My fellow Django viewer responded in precisely the way Tarantino wants his audiences to respond to the black characters in his films, and that is by viewing black culture in the same way that he interprets and perceives it to be: exotic, violently entertaining, alluring, and almost entirely objectified.
There is, of course, much to be said and admired about Tarantino, as a filmmaker who effectively draws from a broad range of film genres to produce compelling, complex, and often very smart narratives. But I’m not a cinefile (though I tried my hand at screenwriting years ago, and was also the editor of a film magazine for some time).
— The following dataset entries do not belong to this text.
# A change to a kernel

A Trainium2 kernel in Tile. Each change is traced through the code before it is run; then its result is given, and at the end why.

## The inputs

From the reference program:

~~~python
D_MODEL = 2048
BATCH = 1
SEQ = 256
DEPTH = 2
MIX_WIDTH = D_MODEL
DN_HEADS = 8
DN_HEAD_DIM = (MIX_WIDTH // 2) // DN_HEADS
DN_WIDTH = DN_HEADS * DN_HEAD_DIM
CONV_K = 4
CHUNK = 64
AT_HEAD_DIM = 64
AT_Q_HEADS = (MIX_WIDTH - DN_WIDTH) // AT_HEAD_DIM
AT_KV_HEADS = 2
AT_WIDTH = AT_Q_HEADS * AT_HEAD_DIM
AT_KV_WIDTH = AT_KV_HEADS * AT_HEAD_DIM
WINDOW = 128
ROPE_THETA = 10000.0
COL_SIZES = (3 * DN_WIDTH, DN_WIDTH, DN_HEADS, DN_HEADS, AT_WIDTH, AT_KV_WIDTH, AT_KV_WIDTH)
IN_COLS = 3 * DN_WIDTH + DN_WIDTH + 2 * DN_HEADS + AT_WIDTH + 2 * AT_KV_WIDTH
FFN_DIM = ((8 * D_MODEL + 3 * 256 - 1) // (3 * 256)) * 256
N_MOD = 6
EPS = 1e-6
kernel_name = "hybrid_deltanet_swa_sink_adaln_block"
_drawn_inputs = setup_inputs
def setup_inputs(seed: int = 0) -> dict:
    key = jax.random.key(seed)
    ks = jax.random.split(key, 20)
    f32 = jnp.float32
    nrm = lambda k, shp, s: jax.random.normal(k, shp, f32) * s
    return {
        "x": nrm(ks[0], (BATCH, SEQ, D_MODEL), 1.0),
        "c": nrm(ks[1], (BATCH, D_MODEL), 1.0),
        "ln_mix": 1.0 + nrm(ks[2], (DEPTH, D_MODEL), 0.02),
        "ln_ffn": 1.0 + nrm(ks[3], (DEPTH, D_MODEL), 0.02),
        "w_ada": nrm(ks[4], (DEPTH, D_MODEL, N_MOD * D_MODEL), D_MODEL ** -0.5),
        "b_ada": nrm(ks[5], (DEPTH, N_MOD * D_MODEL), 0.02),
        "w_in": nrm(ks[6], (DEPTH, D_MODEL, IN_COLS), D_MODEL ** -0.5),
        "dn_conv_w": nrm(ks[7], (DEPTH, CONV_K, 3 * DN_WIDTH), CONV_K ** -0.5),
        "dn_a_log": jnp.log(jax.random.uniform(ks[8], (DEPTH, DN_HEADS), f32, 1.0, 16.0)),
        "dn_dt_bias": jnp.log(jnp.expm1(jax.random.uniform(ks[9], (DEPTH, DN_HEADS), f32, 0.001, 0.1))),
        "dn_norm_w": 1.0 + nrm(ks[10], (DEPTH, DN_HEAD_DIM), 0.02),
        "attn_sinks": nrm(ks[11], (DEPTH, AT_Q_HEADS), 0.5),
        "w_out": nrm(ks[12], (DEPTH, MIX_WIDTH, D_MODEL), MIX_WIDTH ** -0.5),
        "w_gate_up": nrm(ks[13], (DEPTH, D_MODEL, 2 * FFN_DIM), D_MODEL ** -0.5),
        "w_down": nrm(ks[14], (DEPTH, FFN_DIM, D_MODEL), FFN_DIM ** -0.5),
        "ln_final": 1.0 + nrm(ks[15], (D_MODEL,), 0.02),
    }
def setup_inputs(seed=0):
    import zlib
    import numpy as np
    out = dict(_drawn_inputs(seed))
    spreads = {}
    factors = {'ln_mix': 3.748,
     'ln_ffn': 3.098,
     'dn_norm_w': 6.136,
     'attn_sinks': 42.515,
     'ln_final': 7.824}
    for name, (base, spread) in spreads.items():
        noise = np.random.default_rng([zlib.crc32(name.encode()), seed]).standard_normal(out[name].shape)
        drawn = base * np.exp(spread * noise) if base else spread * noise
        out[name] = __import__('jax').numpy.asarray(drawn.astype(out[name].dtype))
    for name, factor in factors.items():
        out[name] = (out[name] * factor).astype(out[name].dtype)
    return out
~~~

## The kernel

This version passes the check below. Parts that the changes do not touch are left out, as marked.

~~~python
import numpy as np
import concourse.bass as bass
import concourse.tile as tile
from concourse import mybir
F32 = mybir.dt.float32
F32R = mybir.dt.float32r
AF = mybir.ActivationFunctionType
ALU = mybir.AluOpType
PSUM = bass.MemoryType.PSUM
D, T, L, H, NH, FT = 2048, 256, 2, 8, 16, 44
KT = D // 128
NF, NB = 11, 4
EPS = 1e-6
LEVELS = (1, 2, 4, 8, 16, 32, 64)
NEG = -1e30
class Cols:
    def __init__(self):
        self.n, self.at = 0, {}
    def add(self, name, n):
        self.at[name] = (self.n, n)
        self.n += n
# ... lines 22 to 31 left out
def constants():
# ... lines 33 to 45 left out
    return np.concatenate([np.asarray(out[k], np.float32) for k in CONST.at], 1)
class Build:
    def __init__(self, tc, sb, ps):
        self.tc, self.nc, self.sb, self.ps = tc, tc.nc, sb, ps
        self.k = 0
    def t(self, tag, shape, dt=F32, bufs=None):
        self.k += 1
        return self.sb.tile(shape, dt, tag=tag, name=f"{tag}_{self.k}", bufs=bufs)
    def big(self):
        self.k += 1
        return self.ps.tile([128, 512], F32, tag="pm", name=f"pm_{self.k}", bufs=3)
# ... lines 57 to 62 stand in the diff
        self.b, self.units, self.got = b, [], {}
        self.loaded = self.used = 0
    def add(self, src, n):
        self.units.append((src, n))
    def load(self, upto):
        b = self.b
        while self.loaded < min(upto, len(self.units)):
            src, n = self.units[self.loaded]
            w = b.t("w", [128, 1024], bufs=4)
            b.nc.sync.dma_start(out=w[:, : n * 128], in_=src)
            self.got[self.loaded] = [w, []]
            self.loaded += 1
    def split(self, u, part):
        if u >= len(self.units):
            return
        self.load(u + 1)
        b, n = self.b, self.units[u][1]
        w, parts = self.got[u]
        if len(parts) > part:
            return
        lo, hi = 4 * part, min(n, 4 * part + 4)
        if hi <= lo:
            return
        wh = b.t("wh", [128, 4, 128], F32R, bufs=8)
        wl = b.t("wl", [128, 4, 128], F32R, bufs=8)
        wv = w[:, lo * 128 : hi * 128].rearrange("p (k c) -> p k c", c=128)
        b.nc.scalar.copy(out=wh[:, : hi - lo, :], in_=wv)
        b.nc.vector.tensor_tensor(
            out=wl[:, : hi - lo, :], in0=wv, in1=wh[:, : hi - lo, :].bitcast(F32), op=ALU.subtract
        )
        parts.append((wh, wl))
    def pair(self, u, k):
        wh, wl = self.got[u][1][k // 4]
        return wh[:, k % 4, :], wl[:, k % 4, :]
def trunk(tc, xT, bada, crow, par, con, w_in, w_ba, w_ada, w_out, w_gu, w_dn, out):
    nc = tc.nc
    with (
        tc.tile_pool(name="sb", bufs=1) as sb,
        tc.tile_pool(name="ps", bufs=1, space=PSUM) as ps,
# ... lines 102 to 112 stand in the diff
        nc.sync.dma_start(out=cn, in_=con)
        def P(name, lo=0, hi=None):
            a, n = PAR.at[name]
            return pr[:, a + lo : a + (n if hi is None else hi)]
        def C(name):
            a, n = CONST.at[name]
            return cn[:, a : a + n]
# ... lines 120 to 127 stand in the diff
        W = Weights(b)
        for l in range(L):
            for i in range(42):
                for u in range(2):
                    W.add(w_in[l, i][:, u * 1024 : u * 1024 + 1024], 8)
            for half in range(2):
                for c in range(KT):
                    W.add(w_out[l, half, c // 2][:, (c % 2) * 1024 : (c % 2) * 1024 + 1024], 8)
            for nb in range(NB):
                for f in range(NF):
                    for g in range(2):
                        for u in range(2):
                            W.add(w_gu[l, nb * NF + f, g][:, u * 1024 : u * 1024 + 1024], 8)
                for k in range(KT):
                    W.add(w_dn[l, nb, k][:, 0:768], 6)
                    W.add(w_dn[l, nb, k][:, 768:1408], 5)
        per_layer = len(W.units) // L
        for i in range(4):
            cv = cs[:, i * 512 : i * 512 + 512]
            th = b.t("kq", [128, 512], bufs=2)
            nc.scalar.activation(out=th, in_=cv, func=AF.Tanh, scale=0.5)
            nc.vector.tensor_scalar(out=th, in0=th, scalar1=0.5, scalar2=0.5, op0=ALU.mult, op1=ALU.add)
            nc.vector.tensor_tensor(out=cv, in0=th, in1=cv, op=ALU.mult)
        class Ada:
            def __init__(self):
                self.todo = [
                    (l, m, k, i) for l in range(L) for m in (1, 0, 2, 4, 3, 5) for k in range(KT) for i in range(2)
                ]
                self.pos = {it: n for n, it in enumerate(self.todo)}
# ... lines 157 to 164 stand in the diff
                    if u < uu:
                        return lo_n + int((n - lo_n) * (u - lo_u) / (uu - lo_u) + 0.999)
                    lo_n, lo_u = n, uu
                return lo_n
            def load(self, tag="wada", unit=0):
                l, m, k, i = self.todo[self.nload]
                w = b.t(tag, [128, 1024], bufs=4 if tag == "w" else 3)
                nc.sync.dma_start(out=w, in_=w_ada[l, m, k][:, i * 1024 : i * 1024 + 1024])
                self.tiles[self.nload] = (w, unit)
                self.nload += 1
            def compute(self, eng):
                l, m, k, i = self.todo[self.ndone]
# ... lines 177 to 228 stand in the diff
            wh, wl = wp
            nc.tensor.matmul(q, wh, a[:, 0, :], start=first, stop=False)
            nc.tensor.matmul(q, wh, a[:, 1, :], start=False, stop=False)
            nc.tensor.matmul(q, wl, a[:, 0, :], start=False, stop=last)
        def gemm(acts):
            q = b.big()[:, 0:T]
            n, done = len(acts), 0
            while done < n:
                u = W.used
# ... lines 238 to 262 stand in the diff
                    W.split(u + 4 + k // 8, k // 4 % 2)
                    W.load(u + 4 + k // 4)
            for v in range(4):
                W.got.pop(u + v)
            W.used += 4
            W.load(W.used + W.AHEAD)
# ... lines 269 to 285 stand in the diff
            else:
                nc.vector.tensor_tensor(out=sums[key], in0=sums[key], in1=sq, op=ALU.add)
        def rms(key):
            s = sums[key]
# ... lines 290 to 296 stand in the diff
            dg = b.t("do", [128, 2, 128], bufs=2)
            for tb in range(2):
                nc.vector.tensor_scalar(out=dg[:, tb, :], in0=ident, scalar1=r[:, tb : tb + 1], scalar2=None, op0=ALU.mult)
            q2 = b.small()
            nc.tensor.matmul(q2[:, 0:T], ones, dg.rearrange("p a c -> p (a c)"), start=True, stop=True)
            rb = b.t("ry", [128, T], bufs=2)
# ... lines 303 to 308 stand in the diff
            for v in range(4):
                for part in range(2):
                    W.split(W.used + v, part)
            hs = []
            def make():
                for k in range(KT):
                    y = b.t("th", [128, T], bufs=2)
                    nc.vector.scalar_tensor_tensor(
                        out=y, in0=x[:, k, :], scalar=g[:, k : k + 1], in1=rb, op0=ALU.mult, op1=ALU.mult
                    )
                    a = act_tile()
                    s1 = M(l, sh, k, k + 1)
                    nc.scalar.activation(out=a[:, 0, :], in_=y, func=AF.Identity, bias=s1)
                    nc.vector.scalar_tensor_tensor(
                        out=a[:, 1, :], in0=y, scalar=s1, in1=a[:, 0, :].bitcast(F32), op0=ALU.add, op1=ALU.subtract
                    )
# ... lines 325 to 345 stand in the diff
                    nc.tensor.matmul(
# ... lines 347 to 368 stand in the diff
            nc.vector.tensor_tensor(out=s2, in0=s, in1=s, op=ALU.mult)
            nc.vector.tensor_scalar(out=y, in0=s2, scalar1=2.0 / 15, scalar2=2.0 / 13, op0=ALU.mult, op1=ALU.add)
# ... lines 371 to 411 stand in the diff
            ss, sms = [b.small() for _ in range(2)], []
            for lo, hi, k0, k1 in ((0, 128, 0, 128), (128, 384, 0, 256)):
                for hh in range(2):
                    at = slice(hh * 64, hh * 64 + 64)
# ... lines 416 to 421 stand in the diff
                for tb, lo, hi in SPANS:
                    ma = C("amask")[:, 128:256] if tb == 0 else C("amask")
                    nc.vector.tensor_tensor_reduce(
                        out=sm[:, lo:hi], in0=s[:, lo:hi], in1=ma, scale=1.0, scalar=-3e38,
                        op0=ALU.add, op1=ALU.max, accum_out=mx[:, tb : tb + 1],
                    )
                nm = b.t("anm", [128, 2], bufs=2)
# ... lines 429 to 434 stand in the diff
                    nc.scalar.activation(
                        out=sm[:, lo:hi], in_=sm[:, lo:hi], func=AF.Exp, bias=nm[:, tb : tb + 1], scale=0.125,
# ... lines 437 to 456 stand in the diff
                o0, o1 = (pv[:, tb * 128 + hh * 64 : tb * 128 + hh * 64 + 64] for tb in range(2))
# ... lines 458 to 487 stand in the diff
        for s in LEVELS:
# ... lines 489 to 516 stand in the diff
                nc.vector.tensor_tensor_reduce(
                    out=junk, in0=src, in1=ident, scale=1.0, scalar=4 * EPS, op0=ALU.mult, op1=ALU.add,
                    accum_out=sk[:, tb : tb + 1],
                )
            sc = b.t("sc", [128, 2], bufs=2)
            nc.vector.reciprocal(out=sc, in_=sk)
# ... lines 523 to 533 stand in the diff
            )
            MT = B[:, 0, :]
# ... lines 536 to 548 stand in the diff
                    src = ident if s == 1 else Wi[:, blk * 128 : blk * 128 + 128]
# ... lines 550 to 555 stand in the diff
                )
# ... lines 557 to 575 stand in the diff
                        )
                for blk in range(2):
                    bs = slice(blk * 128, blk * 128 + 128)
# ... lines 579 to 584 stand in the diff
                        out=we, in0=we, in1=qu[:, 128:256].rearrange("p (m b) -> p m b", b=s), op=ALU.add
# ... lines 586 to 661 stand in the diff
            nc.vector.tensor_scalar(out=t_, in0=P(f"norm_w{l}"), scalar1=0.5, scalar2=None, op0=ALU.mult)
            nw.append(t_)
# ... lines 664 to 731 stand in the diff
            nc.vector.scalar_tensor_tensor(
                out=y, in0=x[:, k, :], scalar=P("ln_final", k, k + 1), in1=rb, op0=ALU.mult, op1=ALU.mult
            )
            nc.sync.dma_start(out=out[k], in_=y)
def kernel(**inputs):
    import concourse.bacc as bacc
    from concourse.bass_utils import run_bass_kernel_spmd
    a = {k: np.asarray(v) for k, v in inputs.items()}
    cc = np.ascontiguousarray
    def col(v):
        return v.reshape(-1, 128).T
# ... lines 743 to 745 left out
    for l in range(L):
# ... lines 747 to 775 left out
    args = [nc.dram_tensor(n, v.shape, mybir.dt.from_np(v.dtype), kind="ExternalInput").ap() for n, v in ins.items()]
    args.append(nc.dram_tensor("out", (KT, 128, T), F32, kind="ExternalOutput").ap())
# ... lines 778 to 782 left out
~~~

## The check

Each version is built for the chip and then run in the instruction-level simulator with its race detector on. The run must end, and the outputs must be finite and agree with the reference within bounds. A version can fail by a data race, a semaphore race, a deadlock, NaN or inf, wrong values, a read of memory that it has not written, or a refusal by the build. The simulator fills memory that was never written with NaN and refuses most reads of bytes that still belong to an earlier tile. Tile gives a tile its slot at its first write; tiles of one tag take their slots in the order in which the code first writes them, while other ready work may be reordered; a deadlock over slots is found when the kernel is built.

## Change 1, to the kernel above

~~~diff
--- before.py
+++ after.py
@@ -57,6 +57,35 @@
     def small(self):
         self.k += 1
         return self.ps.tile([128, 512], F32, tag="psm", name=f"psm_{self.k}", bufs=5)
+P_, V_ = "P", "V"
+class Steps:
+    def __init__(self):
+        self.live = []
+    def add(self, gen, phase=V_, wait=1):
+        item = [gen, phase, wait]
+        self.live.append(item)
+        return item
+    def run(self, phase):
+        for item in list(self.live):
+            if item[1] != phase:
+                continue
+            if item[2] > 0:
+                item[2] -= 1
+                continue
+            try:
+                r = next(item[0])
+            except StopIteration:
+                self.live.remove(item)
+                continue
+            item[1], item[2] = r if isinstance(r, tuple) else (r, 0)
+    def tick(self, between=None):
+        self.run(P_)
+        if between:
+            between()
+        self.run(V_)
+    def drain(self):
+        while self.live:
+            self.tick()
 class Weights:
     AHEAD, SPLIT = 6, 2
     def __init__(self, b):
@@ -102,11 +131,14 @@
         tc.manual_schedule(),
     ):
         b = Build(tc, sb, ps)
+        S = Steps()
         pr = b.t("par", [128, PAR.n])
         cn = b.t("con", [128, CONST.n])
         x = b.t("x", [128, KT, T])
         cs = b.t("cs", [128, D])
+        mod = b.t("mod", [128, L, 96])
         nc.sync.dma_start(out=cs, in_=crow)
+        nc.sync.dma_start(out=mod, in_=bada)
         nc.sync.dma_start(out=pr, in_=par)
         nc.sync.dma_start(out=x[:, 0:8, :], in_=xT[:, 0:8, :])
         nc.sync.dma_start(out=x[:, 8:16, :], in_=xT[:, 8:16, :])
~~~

I see movies and write about them because I believe the good ones teach us about people, politics, relationships, and language. They also reflect who we are, and the worlds we live in.
Even as Django Unchained is ostensibly a slave narrative of sorts that takes place two years before the Civil War, with the main character a slave freed by a German dentist turned bounty hunter, Dr. King Schultz (played by an absolutely magnificent Christoph Waltz, who earned an Oscar for his role as Colonel Hans Landa in Inglourious Basterds), it is still a movie in 2012 that drops the N-word over 100 times in just under three hours.
Of course, you don’t expect slaves or slaveholders to use the term "African American," but neither do you expect them to sound like Jay-Z when they use the N-word. The slaves and slaveholders in Django are different. They’re not just vile, they’re also gangsta. It’s not that films addressing slavery should not be made. But Tarantino did not make a film addressing slavery. He converted a slave narrative to his own personalized style of blaxploitation filmmaking, in which black folks talking smack and shooting at each other is awesome.
Be an irreverent, big-thinking, bold-ass filmmaker, but don't hide behind the "context" of slavery to grant yourself permission to over utilize a word we really just don't need to hear anymore, at all.